Now do this for a couple of clusters and plot them side by side

I am simpy amazed by how cool pandas is. Obvioulsy there are better ways to visualize the phenotype profile of a cluster than to spam histograms. But this is just so fast and clean and I think it is a great way to get a feeling for what the clusters look like. Now the examples here are obviously random clusters so they don't mean anything. But if this works, I will roll this out to my real data (provided my memory does not run out).


In [12]:
dist = 4
y = 2.0
x = n_clus / y
f = plt.figure(figsize=(y*dist,x*dist))

for cl_id in range(1, n_clus+1):
    cl_num = np.where(part == cl_id)
    cl_pheno = pheno.ix[cl_num]
    cl_cols = cl_pheno[cols]
    ax = f.add_subplot(x,y,cl_id-1)
    cl_cols.hist(ax=ax)
    ax.set_title('cluster {}'.format(cl_id))


/home/surchs/Enthought/Canopy_64bit/User/lib/python2.7/site-packages/pandas/tools/plotting.py:2954: UserWarning: To output multiple subplots, the figure containing the passed axes is being cleared
  "is being cleared", UserWarning)

Ok, so pandas .hist() function does not play nicely with suplots if it is asked to plot more than one variable. This is not a big problem. We simpy use native pyplot functions to generate the figures. In fact, instead of plotting 4 or more graphs per network, we will just have one per metric and then combine the different clusters together.

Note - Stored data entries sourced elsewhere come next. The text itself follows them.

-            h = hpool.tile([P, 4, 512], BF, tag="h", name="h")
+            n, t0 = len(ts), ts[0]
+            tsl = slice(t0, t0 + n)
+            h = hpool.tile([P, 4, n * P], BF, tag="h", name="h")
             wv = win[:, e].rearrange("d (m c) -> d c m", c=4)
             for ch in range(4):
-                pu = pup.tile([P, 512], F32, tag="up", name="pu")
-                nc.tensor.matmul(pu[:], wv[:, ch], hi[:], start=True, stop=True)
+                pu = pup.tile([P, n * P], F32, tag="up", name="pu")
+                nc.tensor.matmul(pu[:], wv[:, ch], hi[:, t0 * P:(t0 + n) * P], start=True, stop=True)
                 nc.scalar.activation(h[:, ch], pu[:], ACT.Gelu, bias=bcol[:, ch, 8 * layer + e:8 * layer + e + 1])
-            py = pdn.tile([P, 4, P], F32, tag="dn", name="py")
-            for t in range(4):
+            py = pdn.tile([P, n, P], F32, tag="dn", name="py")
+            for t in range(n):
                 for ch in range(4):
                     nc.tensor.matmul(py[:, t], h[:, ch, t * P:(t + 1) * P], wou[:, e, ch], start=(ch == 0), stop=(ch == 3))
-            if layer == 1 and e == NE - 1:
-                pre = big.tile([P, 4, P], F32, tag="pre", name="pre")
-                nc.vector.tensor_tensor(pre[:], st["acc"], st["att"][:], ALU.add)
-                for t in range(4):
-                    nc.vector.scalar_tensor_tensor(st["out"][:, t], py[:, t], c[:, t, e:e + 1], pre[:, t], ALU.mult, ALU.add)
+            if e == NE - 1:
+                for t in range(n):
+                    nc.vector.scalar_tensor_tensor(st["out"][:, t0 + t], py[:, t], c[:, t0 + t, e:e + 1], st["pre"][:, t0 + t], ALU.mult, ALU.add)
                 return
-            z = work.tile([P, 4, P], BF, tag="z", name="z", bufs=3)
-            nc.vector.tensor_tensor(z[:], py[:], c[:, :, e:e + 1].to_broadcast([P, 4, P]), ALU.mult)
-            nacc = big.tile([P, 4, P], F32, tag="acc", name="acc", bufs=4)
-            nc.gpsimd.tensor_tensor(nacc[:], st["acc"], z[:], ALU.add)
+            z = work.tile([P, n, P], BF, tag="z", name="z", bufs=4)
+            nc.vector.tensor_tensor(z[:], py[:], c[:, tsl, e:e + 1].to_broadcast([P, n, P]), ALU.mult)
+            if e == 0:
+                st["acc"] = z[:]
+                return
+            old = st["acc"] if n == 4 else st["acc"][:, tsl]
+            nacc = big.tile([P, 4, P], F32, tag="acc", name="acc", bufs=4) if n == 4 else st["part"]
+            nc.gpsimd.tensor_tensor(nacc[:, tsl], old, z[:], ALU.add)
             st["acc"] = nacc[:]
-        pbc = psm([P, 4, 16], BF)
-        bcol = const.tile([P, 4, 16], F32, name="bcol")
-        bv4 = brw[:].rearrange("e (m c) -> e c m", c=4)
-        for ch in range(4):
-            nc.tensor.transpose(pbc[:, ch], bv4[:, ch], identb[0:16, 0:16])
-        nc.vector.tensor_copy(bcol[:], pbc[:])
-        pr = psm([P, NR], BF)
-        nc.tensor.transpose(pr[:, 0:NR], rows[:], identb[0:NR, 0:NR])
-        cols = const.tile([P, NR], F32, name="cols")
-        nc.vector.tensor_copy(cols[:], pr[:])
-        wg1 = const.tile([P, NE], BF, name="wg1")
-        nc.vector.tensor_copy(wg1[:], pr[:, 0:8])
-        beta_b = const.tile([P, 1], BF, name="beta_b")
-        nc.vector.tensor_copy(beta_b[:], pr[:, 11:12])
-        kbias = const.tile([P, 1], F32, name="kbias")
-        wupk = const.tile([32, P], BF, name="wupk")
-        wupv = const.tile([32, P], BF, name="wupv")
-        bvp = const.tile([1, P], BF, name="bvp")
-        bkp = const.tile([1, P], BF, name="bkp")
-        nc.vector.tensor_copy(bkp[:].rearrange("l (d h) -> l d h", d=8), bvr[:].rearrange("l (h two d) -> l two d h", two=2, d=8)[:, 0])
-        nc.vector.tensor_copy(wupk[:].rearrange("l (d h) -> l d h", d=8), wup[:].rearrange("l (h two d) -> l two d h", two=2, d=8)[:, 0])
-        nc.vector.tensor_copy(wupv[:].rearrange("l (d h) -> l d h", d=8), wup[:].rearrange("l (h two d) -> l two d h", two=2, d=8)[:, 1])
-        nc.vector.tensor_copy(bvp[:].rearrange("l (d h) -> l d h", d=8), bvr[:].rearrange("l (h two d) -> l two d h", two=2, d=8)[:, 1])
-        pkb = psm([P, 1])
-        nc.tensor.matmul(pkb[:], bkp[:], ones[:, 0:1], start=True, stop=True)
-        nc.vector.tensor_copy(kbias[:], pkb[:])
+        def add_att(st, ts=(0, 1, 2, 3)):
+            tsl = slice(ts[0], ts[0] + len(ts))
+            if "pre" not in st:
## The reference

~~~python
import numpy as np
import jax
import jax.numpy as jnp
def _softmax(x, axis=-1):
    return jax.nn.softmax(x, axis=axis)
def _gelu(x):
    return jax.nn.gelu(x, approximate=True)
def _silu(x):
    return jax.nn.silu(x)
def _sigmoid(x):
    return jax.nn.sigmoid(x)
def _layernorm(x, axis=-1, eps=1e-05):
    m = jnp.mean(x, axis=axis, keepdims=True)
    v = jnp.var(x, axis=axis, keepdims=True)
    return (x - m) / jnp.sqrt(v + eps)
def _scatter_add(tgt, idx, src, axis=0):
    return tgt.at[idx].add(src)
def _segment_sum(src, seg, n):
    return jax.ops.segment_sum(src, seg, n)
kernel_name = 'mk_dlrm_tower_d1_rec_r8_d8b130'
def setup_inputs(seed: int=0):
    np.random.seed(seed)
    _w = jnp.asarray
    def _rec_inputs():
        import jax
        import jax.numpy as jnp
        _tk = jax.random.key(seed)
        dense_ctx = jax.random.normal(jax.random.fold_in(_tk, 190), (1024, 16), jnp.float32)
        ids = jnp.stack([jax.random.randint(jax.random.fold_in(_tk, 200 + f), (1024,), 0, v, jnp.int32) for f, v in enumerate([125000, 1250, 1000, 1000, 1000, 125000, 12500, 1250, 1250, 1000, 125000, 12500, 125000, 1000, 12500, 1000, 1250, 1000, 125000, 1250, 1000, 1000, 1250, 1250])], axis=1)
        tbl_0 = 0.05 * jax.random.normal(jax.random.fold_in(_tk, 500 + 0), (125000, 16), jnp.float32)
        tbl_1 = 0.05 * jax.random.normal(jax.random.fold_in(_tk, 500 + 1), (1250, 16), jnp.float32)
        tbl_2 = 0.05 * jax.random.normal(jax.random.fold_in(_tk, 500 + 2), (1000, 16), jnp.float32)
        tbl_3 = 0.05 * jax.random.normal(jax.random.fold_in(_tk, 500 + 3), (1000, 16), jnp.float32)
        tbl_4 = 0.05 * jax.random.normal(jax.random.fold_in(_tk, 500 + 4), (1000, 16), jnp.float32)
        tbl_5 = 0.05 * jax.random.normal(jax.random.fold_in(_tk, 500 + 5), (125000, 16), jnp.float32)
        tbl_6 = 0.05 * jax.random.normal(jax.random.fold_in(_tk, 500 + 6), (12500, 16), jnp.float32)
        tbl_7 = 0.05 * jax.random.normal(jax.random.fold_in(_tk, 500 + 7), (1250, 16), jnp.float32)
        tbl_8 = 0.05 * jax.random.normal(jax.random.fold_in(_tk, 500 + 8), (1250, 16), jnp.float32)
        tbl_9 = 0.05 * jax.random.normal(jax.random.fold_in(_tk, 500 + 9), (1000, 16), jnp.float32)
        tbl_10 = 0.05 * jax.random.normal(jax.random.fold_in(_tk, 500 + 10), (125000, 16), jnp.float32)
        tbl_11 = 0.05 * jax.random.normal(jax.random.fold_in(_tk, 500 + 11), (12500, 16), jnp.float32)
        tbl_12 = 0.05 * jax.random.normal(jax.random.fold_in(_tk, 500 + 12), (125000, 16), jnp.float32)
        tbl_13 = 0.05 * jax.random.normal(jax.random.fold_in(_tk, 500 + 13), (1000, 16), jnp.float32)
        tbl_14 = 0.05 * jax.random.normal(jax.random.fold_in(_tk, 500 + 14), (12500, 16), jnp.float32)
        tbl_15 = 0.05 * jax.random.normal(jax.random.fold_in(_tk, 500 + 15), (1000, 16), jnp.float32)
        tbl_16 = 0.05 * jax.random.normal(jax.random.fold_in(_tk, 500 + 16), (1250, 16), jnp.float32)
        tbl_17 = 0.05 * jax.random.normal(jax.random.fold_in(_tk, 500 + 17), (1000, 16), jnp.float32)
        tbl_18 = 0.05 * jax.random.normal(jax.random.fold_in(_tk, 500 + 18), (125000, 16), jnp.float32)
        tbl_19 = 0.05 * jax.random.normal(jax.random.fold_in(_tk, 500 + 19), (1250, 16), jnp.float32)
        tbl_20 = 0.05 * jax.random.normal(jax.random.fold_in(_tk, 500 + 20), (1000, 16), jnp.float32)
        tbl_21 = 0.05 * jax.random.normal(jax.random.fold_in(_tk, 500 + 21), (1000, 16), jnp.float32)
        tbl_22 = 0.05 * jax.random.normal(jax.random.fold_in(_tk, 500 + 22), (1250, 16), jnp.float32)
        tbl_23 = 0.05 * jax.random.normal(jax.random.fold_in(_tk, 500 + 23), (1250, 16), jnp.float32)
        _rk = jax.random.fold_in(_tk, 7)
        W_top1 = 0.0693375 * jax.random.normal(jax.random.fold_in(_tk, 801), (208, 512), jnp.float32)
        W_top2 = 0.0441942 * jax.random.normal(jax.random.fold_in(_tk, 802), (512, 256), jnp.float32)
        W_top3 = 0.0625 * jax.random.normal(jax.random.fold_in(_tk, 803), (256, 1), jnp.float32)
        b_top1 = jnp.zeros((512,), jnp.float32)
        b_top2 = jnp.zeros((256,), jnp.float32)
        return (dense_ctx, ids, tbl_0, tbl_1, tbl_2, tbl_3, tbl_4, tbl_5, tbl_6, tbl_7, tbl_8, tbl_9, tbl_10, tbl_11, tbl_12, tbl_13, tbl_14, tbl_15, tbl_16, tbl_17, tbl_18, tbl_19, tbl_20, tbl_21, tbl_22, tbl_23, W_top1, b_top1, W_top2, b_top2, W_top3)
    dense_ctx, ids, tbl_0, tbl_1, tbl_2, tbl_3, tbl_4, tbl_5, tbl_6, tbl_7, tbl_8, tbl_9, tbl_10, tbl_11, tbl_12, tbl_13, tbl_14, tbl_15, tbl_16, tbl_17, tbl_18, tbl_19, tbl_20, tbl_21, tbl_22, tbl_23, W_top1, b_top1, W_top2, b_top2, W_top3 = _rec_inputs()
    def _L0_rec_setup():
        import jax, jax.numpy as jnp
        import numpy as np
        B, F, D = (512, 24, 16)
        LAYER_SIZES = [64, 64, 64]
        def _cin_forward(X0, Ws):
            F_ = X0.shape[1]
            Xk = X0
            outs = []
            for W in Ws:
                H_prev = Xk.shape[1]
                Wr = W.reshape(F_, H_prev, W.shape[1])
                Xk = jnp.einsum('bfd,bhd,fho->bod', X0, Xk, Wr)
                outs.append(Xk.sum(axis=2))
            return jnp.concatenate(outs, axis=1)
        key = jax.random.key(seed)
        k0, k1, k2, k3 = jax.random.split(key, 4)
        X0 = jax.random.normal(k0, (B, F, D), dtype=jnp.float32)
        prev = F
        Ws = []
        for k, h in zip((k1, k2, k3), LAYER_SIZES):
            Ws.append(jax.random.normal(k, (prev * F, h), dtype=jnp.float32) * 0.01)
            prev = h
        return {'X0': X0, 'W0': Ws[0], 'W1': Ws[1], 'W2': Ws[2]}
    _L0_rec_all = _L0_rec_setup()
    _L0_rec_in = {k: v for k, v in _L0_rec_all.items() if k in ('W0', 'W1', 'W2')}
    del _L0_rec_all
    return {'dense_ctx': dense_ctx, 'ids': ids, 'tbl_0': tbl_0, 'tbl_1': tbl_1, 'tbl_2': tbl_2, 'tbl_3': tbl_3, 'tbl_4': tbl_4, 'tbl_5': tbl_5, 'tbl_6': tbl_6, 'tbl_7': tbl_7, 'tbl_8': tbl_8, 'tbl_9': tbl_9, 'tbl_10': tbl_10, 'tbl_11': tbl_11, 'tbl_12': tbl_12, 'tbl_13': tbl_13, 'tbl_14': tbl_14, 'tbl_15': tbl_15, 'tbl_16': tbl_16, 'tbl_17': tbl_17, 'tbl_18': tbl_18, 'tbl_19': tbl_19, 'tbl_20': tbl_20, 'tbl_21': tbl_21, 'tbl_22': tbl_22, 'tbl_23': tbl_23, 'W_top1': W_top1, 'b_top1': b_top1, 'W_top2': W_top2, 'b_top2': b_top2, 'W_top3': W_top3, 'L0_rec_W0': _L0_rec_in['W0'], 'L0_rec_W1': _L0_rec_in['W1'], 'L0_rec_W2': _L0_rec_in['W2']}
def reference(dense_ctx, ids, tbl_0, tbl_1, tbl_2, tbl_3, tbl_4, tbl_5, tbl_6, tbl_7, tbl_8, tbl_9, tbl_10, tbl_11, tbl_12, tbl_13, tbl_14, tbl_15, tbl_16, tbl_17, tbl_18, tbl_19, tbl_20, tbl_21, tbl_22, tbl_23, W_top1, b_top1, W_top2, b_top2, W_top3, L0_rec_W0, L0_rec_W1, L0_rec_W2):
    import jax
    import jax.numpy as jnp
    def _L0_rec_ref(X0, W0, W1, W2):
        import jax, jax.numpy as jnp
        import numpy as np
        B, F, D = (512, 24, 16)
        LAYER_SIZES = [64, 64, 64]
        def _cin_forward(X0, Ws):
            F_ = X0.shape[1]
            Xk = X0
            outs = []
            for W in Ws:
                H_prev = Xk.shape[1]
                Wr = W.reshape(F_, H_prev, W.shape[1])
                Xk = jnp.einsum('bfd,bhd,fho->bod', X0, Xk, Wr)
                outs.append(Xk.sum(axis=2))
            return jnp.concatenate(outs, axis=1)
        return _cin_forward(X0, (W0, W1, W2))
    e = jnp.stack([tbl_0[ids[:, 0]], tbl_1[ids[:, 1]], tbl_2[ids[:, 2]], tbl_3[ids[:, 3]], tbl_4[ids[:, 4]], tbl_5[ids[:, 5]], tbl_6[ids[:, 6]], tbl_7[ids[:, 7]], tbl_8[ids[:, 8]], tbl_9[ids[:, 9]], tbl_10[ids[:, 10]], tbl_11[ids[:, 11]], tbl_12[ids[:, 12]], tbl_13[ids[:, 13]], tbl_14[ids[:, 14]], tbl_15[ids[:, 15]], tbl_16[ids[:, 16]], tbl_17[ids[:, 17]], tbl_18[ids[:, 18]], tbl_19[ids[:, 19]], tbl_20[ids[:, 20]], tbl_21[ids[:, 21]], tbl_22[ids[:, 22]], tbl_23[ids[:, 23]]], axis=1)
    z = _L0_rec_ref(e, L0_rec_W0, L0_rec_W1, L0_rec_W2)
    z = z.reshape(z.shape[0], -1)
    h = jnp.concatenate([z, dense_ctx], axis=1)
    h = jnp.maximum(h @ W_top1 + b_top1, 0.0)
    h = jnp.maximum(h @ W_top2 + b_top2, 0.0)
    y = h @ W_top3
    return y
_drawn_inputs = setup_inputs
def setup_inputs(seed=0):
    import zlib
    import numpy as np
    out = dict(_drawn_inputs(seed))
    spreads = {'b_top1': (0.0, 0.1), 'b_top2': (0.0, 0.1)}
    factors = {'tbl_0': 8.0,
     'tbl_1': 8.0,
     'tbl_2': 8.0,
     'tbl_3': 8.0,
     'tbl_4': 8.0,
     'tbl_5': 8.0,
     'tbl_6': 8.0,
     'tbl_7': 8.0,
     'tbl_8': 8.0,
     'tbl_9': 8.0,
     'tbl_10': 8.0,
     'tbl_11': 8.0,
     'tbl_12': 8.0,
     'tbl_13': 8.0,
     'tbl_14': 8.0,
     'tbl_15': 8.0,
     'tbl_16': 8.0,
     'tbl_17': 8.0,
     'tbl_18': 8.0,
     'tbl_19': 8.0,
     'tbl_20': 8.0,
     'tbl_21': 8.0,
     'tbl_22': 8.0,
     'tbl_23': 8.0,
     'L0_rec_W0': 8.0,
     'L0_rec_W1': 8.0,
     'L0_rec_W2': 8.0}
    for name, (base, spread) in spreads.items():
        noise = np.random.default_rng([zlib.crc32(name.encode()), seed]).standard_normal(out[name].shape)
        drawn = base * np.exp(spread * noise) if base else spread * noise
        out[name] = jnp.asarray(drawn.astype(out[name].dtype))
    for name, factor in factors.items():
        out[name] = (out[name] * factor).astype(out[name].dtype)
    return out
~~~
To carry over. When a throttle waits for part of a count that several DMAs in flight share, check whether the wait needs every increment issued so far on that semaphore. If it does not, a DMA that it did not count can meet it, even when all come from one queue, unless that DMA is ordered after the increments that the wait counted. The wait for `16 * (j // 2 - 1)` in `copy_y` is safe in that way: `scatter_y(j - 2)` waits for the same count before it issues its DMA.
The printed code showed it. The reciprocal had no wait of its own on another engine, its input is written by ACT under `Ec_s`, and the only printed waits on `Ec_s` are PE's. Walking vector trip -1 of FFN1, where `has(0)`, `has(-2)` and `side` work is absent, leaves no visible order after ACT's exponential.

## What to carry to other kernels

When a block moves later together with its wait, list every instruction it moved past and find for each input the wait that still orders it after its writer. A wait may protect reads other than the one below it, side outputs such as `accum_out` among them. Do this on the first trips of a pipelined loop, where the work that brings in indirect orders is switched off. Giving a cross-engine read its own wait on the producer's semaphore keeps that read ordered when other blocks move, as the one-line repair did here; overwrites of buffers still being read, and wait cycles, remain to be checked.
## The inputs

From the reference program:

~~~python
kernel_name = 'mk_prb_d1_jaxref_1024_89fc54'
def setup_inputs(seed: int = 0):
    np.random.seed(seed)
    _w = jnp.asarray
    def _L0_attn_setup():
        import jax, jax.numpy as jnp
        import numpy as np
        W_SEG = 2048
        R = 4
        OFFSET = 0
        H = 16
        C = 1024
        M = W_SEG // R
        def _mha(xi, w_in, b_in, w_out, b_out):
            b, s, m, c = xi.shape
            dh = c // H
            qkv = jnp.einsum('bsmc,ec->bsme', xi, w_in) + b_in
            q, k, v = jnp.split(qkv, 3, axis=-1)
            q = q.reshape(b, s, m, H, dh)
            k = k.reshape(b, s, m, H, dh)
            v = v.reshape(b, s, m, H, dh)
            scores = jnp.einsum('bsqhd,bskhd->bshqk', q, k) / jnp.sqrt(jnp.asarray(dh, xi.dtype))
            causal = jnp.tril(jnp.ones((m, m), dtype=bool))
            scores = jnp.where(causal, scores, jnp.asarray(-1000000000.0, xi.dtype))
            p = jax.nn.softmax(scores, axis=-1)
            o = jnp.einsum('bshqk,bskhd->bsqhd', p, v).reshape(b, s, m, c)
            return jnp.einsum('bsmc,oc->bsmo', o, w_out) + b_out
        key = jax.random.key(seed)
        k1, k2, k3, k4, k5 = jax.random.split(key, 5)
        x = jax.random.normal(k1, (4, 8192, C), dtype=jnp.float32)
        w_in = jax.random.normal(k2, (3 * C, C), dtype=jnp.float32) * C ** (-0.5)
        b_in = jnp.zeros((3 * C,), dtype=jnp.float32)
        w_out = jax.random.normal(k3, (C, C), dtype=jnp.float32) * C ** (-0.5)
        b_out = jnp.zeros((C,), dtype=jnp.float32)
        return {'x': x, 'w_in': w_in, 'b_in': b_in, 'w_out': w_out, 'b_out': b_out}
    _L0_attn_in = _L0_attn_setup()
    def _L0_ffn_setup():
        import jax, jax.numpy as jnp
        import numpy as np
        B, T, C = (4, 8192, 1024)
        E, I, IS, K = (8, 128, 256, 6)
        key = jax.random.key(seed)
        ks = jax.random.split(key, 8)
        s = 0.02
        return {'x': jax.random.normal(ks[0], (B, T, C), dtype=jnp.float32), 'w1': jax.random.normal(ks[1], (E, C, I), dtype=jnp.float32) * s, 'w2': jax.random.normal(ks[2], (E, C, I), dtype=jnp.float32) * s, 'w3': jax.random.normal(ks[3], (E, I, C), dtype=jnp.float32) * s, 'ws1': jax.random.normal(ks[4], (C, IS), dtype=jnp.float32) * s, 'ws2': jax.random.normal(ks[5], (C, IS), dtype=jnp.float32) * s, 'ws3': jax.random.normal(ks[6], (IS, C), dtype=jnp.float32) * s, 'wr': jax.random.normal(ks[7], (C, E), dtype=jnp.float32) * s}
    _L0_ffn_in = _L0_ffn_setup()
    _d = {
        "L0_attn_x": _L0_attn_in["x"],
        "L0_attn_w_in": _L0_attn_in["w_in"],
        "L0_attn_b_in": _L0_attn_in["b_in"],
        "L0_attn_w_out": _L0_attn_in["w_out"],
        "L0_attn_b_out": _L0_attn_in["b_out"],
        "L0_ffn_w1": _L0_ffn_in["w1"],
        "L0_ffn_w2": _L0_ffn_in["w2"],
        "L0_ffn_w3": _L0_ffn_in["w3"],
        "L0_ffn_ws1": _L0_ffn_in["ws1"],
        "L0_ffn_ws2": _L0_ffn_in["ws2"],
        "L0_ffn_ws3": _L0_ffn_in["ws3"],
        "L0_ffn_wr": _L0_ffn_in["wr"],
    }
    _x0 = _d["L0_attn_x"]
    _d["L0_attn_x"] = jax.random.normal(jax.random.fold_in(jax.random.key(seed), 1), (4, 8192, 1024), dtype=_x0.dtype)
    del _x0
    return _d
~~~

However, this solution only works for a limited number of clusters (around 10). Potentially a better idea would be to have radar plots as explained in this example.

For now I will not make a multi-view of these clusters. I believe that this does not need to be automated at this point and that, given the limited number of pheno variables, I will probably choose what to display against what and with which visualization technique.


In [18]:
# Write a function to plot one variable across the 
def plot_var(part, pheno, var_name):
    """
    Plot things nicely,
    
    so far we can hist for single and bar for multiple
    """
    n_clus = np.max(part)
    dist = 2
    x = 2.0
    y = n_clus / x
    # Prepare figure
    f = plt.figure(figsize=(y*dist,4*x*dist))
    
    for cl_id in range(1,n_clus+1):
        ax_t = f.add_subplot(y, x, cl_id)
        cl_memb = np.where(part == cl_id)
        cl_subs = pheno.ix[cl_memb]
        cl_phen = cl_subs[var_name]
        if cl_phen.shape[1] == 1:
            # Only have one variable
            n, bins, patches = ax_t.hist(cl_phen.values)
            ax_t.set_title(var_name)
        else:
            # We have more than one variable
            cl_phen.mean().plot(kind='bar', stacked=True, ax=ax_t)

In [19]:
var_name = ['AGE_AT_SCAN']
# var_name = ['DX_GROUP', 'AGE_AT_SCAN', 'SEX', 'EYE_STATUS_AT_SCAN']
plot_var(part, pheno, var_name)


Ok, this makes very limited sense for more than one variable. If we want to plot them together, we will need to rescale the values. Maybe I can come up with some nicer way of plotting several phenotype variables for the clusters. For now, this should do.